=== Instructions for the task ===
From the records below, output exactly the lines running from the line containing "From tile 2: (2,0)" through the line containing "8. Tower order.", and no others.
____ Extracted entries
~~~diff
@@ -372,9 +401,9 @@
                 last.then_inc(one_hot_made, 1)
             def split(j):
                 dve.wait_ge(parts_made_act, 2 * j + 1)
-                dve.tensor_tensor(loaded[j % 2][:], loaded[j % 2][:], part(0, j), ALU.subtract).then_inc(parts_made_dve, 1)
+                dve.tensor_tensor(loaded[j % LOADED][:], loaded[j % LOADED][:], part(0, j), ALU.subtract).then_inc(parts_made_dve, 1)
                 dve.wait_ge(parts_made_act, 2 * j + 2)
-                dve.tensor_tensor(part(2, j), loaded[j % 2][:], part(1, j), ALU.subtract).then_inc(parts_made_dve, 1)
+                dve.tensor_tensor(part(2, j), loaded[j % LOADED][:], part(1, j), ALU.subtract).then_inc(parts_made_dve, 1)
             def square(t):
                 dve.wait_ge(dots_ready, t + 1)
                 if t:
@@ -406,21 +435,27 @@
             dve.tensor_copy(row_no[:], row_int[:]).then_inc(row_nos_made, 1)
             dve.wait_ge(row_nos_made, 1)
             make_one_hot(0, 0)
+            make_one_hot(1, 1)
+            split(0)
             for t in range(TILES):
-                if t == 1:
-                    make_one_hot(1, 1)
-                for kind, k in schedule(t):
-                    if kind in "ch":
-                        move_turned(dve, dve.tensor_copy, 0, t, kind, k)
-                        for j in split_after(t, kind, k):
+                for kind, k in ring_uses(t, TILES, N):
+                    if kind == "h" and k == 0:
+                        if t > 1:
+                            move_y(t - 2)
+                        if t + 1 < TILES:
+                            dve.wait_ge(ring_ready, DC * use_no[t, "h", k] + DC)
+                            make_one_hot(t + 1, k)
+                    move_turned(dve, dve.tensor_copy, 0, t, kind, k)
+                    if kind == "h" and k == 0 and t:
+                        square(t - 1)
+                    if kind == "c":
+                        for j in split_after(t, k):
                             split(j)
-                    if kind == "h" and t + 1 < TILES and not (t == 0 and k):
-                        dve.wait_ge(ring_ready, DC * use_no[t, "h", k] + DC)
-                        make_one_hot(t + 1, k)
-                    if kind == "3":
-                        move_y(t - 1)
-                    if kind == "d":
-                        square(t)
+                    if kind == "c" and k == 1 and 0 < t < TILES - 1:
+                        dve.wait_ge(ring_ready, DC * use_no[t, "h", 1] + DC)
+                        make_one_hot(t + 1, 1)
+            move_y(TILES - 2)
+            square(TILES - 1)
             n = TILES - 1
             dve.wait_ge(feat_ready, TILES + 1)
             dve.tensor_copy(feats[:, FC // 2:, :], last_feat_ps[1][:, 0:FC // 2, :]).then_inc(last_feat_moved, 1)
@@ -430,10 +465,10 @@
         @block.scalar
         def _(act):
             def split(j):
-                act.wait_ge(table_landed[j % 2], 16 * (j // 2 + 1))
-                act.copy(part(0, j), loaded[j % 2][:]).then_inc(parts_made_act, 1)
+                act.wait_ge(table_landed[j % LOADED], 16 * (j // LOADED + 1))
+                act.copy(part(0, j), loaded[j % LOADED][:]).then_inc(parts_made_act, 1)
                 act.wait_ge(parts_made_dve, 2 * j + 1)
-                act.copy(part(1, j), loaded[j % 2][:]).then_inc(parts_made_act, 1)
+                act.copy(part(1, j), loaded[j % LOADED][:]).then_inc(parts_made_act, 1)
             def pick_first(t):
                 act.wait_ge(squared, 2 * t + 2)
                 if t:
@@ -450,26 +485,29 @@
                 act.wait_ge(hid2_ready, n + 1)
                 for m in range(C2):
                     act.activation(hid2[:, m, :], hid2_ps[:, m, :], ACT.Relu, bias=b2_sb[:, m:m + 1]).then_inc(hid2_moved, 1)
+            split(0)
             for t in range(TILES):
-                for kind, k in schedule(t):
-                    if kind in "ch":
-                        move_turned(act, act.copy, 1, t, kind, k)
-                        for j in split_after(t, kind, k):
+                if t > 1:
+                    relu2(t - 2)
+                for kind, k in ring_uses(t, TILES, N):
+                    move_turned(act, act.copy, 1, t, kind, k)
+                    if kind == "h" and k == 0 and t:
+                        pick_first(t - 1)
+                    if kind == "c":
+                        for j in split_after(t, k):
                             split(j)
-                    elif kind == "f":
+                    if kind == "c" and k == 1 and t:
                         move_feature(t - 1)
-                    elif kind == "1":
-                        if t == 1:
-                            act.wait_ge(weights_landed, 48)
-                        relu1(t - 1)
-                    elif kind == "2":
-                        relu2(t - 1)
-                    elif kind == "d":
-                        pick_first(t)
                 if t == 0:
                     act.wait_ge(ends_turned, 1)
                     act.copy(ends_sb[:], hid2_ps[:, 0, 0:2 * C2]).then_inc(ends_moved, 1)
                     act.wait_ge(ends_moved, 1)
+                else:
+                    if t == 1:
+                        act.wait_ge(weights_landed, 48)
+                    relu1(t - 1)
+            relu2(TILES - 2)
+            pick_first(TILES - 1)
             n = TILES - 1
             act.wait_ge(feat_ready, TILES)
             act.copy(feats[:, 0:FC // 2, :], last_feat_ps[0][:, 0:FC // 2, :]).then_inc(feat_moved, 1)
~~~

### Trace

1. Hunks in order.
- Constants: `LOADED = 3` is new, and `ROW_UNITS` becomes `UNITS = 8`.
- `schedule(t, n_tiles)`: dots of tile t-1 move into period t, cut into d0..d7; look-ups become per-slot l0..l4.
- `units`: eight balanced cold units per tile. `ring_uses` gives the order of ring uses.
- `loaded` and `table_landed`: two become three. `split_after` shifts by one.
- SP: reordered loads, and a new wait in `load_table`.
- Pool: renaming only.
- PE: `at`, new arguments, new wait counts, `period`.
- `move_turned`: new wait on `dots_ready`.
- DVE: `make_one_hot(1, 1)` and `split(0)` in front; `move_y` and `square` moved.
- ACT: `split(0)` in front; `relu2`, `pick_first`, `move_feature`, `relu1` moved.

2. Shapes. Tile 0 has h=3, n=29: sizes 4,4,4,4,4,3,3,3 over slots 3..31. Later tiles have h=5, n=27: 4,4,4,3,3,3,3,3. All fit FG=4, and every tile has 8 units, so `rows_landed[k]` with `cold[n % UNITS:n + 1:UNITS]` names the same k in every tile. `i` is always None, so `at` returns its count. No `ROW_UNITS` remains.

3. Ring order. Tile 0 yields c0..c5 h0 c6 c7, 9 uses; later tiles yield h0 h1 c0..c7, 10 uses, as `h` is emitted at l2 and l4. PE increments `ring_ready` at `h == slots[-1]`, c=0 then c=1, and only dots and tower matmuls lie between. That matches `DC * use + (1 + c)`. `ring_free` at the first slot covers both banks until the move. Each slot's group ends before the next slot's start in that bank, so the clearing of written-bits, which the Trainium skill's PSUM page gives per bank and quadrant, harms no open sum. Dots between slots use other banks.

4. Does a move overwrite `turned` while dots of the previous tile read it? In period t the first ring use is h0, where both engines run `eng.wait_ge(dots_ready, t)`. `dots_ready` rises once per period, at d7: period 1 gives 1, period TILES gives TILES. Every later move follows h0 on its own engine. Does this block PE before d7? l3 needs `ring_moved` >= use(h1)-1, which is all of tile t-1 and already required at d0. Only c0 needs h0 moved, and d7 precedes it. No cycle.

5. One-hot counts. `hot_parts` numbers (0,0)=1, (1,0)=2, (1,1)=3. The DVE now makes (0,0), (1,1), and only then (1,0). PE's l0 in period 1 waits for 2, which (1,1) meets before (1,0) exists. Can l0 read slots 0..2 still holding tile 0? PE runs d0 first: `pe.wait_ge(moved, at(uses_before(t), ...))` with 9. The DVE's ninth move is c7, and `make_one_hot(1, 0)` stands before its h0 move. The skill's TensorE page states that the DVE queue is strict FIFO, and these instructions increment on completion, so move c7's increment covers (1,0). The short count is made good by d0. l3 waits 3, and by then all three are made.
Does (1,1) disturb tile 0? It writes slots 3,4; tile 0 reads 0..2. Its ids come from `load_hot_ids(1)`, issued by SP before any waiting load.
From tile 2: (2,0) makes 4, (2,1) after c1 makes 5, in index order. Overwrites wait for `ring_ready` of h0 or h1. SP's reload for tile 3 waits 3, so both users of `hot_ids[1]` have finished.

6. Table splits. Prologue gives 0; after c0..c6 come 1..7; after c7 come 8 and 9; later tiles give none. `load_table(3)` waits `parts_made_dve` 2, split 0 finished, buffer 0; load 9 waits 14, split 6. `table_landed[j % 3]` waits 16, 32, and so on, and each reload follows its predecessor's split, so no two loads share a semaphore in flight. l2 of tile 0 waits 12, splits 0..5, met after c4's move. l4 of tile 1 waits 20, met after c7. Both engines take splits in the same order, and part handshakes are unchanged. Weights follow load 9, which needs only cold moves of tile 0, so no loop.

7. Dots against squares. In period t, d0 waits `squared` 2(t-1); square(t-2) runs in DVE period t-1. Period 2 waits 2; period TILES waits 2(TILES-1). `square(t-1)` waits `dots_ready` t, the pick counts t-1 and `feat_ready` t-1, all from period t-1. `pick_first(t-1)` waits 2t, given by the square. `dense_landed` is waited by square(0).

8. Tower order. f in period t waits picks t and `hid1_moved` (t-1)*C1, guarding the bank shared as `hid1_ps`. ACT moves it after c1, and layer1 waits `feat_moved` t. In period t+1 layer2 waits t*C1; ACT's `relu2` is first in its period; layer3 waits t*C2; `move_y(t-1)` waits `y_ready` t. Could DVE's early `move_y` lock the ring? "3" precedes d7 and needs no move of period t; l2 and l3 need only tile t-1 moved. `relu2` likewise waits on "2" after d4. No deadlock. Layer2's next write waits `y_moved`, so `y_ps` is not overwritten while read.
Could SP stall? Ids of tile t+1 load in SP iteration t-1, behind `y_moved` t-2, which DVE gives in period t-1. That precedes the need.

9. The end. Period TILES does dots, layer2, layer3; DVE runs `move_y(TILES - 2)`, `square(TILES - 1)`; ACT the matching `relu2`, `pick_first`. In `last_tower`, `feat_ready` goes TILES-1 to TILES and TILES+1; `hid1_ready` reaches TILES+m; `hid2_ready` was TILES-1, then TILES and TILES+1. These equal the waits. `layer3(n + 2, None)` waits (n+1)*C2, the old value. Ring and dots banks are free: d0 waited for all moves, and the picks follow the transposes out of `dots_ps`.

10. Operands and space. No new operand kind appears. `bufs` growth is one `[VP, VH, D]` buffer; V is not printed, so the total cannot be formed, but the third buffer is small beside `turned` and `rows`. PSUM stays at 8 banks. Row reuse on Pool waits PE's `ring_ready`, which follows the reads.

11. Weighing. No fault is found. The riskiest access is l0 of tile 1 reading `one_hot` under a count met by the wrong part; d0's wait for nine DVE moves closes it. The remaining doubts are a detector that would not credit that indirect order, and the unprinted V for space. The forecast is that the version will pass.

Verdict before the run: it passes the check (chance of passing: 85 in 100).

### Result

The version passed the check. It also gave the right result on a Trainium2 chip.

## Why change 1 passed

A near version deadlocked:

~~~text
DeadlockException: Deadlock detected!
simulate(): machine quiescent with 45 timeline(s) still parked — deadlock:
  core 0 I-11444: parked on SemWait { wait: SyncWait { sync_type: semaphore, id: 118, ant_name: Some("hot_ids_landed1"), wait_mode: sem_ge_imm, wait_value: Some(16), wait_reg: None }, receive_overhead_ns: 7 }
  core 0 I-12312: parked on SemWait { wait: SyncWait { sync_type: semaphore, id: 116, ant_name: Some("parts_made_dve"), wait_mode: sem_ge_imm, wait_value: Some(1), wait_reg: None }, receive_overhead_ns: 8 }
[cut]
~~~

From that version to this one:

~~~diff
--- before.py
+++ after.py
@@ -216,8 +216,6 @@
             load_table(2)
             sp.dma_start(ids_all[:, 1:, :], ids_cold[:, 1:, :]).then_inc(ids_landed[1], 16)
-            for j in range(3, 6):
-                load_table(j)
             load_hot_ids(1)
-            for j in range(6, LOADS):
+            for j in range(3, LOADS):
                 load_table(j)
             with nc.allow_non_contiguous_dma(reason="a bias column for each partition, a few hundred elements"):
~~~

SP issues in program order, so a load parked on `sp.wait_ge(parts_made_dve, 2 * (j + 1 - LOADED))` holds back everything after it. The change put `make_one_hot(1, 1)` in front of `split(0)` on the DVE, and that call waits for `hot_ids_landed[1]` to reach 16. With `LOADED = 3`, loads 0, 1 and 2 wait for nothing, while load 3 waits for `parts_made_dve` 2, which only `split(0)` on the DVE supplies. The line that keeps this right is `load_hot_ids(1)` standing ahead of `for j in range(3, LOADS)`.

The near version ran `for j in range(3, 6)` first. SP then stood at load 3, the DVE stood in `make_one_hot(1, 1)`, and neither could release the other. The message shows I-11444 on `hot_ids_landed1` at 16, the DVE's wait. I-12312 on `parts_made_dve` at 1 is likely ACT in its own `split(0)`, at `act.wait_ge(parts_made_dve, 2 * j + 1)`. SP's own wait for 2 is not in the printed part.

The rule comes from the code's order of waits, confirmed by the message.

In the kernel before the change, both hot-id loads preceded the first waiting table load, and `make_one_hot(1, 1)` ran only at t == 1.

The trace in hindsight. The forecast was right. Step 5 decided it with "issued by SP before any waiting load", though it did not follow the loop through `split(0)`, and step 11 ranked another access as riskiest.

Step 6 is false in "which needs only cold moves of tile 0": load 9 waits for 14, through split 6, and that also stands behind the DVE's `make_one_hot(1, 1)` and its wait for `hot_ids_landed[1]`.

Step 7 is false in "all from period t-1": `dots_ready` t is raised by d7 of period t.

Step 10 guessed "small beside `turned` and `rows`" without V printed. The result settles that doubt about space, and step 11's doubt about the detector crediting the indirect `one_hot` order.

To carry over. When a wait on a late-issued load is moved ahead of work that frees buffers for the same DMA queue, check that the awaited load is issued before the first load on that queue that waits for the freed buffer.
________
=== Written solution ===
From tile 2: (2,0) makes 4, (2,1) after c1 makes 5, in index order. Overwrites wait for `ring_ready` of h0 or h1. SP's reload for tile 3 waits 3, so both users of `hot_ids[1]` have finished.

6. Table splits. Prologue gives 0; after c0..c6 come 1..7; after c7 come 8 and 9; later tiles give none. `load_table(3)` waits `parts_made_dve` 2, split 0 finished, buffer 0; load 9 waits 14, split 6. `table_landed[j % 3]` waits 16, 32, and so on, and each reload follows its predecessor's split, so no two loads share a semaphore in flight. l2 of tile 0 waits 12, splits 0..5, met after c4's move. l4 of tile 1 waits 20, met after c7. Both engines take splits in the same order, and part handshakes are unchanged. Weights follow load 9, which needs only cold moves of tile 0, so no loop.

7. Dots against squares. In period t, d0 waits `squared` 2(t-1); square(t-2) runs in DVE period t-1. Period 2 waits 2; period TILES waits 2(TILES-1). `square(t-1)` waits `dots_ready` t, the pick counts t-1 and `feat_ready` t-1, all from period t-1. `pick_first(t-1)` waits 2t, given by the square. `dense_landed` is waited by square(0).

8. Tower order. f in period t waits picks t and `hid1_moved` (t-1)*C1, guarding the bank shared as `hid1_ps`. ACT moves it after c1, and layer1 waits `feat_moved` t. In period t+1 layer2 waits t*C1; ACT's `relu2` is first in its period; layer3 waits t*C2; `move_y(t-1)` waits `y_ready` t. Could DVE's early `move_y` lock the ring? "3" precedes d7 and needs no move of period t; l2 and l3 need only tile t-1 moved. `relu2` likewise waits on "2" after d4. No deadlock. Layer2's next write waits `y_moved`, so `y_ps` is not overwritten while read.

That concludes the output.